To solve the addition problem, we need to analyze the given equation: \[ \begin{array}{c} A B C \\ \text { ABC } \\ \text { ABC } \\ \hline 1 \text { A } 25 \end{array} \] This can be interpreted as: \[ ABC + ABC + ABC = 1A25 \] This simplifies to: \[ 3 \times ABC = 1A25 \] Let \( ABC \) be represented as \( 100A + 10B + C \).
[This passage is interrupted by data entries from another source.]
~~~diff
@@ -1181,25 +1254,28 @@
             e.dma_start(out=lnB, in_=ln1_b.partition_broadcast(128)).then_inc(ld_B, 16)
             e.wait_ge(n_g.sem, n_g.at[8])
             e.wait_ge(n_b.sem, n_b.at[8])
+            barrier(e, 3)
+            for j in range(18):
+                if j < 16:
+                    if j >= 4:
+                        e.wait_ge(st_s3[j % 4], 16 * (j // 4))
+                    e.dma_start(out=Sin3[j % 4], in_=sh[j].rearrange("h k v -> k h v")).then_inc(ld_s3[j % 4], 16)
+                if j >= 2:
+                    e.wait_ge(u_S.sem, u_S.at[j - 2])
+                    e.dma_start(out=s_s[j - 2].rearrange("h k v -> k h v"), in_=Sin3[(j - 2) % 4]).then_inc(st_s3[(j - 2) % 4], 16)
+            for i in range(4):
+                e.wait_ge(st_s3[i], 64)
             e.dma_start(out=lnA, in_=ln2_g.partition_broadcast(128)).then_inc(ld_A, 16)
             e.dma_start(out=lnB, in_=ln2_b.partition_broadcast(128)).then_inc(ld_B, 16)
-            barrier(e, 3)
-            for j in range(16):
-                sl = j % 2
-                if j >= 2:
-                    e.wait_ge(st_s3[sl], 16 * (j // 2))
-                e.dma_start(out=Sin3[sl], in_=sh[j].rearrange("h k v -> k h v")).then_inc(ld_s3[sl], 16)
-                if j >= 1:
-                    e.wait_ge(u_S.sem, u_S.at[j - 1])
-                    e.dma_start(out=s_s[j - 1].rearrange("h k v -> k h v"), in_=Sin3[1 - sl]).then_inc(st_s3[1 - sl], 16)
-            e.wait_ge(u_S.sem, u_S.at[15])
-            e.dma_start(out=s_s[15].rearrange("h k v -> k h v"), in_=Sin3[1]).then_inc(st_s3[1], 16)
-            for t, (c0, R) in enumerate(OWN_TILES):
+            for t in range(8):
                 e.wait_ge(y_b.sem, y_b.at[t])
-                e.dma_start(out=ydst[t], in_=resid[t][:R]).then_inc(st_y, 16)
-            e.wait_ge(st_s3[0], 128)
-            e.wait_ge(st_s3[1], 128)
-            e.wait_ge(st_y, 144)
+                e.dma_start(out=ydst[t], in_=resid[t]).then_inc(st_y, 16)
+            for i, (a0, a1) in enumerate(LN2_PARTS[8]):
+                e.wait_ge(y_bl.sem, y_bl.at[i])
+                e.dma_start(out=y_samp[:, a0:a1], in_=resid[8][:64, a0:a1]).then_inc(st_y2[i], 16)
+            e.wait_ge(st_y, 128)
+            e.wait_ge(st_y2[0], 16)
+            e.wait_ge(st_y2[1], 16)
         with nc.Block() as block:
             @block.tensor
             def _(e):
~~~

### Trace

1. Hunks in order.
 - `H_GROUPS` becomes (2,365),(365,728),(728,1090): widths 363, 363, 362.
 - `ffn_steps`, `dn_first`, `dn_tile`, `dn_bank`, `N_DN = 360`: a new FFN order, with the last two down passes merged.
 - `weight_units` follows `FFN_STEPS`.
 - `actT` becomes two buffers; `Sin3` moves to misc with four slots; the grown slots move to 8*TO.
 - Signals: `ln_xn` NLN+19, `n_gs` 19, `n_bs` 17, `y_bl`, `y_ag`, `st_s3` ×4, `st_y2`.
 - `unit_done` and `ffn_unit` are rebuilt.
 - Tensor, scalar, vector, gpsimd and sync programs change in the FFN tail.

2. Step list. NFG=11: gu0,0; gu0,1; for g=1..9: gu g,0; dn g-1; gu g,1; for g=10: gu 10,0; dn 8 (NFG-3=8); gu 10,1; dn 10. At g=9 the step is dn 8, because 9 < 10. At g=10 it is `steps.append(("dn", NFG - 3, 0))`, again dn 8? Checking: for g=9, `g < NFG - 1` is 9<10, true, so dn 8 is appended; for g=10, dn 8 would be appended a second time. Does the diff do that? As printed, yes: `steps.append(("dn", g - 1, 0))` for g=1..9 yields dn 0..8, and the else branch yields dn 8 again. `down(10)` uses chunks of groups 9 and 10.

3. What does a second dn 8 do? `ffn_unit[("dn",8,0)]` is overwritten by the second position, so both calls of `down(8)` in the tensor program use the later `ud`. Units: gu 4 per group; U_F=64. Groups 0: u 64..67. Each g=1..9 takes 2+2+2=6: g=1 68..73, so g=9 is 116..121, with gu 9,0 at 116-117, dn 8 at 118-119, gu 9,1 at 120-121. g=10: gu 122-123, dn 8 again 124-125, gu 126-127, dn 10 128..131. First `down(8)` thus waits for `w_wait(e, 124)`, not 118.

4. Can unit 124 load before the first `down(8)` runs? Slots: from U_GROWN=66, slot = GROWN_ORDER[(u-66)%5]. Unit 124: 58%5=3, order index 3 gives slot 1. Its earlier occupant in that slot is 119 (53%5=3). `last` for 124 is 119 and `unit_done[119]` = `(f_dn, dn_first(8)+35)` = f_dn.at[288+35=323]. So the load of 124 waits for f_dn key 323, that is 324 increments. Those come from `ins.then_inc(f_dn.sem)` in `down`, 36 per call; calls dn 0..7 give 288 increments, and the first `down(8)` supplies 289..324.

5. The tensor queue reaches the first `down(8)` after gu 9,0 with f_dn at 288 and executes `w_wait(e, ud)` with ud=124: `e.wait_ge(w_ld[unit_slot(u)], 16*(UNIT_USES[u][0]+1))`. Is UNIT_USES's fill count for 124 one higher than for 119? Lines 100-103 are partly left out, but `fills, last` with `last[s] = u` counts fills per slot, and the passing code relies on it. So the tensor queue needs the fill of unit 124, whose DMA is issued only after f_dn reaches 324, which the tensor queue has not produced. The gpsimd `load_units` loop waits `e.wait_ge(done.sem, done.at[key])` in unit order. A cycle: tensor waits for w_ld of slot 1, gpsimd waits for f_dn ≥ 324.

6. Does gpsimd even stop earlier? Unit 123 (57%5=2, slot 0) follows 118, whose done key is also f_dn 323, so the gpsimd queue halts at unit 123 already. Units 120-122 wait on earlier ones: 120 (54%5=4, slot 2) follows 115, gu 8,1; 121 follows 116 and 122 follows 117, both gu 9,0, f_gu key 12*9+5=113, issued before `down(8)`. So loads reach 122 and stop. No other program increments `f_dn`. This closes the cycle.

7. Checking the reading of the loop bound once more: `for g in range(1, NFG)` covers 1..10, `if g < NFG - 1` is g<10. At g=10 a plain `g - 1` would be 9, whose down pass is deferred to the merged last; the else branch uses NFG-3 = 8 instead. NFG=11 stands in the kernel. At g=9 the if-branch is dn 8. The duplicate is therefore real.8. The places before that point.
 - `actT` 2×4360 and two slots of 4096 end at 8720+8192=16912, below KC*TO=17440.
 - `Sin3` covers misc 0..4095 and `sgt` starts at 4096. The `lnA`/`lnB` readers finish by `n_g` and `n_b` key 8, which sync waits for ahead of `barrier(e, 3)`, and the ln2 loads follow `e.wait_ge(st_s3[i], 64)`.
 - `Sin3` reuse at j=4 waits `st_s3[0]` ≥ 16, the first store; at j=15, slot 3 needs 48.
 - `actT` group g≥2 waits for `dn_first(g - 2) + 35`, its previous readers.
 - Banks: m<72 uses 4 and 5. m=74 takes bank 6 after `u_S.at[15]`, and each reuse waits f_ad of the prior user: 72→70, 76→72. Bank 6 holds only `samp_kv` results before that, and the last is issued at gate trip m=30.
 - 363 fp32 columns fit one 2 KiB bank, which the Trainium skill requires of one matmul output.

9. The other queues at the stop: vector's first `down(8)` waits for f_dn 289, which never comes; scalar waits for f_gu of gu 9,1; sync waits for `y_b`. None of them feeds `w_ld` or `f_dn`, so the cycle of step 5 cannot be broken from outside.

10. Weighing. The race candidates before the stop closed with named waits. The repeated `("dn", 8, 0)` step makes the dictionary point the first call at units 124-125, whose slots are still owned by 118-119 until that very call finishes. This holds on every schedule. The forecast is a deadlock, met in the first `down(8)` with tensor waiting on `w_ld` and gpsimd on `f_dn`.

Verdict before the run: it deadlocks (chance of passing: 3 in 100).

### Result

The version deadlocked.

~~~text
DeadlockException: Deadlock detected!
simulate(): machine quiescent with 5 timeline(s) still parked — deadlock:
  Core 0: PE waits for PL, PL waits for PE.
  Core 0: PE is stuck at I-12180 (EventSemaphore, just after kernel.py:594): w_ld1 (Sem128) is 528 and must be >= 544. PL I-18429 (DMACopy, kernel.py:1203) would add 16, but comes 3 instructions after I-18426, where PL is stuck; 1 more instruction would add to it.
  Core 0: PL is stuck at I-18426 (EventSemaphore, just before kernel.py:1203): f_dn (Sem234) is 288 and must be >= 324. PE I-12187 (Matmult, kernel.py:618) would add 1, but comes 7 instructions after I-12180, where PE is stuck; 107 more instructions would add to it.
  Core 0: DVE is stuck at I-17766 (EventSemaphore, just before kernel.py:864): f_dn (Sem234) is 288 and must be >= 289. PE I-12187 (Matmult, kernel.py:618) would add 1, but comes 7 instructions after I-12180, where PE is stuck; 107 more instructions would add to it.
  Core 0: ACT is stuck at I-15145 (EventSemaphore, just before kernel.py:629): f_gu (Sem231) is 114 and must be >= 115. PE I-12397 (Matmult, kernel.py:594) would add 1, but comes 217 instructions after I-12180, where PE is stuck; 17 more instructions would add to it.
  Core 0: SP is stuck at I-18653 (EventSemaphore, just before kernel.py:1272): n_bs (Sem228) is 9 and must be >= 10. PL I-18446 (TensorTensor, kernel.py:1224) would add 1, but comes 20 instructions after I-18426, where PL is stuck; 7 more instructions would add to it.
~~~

Therefore, we can rewrite the equation as: \[ 3(100A + 10B + C) = 1000 + 100A + 20 + 5 \] This simplifies to: \[ 300A + 30B + 3C = 1000 + 100A + 25 \] Now, rearranging gives us: \[ 300A + 30B + 3C - 100A - 25 = 1000 \] This simplifies to: \[ 200A + 30B + 3C = 1000 + 25 \] Thus: \[ 200A + 30B + 3C = 1025 \] Now, we can divide the entire equation by 5 to simplify: \[ 40A + 6B + C = 205 \] Next, we need to find values for \( A \), \( B \), and \( C \) such that they are different digits (0-9) and satisfy the equation \( 40A + 6B + C = 205 \). ### Step 1: Determine possible values for \( A \) Since \( A \) is a digit, the maximum value for \( 40A \) must be less than or equal to 205. Thus, we can find the maximum possible value for \( A \): \[ 40A \leq 205 \implies A \leq \frac{205}{40} \approx 5.125 \] So, \( A \) can be 0, 1, 2, 3, 4, or 5. ### Step 2: Test values for \( A \) Let's test each possible value for \( A \): 1. **If \( A = 5 \)**: \[ 40(5) + 6B + C = 205 \implies 200 + 6B + C = 205 \implies 6B + C = 5 \] This is not possible since \( B \) and \( C \) must be digits. 2. **If \( A = 4 \)**: \[ 40(4) + 6B + C = 205 \implies 160 + 6B + C = 205 \implies 6B + C = 45 \] This is not possible since \( C \) must be a digit. 3. **If \( A = 3 \)**: \[ 40(3) + 6B + C = 205 \implies 120 + 6B + C = 205 \implies 6B + C = 85 \] This is not possible since \( C \) must be a digit. 4. **If \( A = 2 \)**: \[ 40(2) + 6B + C = 205 \implies 80 + 6B + C = 205 \implies 6B + C = 125 \] This is not possible since \( C \) must be a digit. 5. **If \( A = 1 \)**: \[ 40(1) + 6B + C = 205 \implies 40 + 6B + C = 205 \implies 6B + C = 165 \] This is not possible since \( C \) must be a digit. 6. **If \( A = 0 \)**: \[ 40(0) + 6B + C = 205 \implies 6B + C = 205 \] This is not possible since \( C \) must be a digit. ### Conclusion After testing all possible values for \( A \), we find that there are no valid combinations of \( A \), \( B \), and \( C \) that satisfy the equation while keeping all digits different. Thus, it appears there may be an error in the problem setup or constraints. Please verify the problem statement or provide additional information.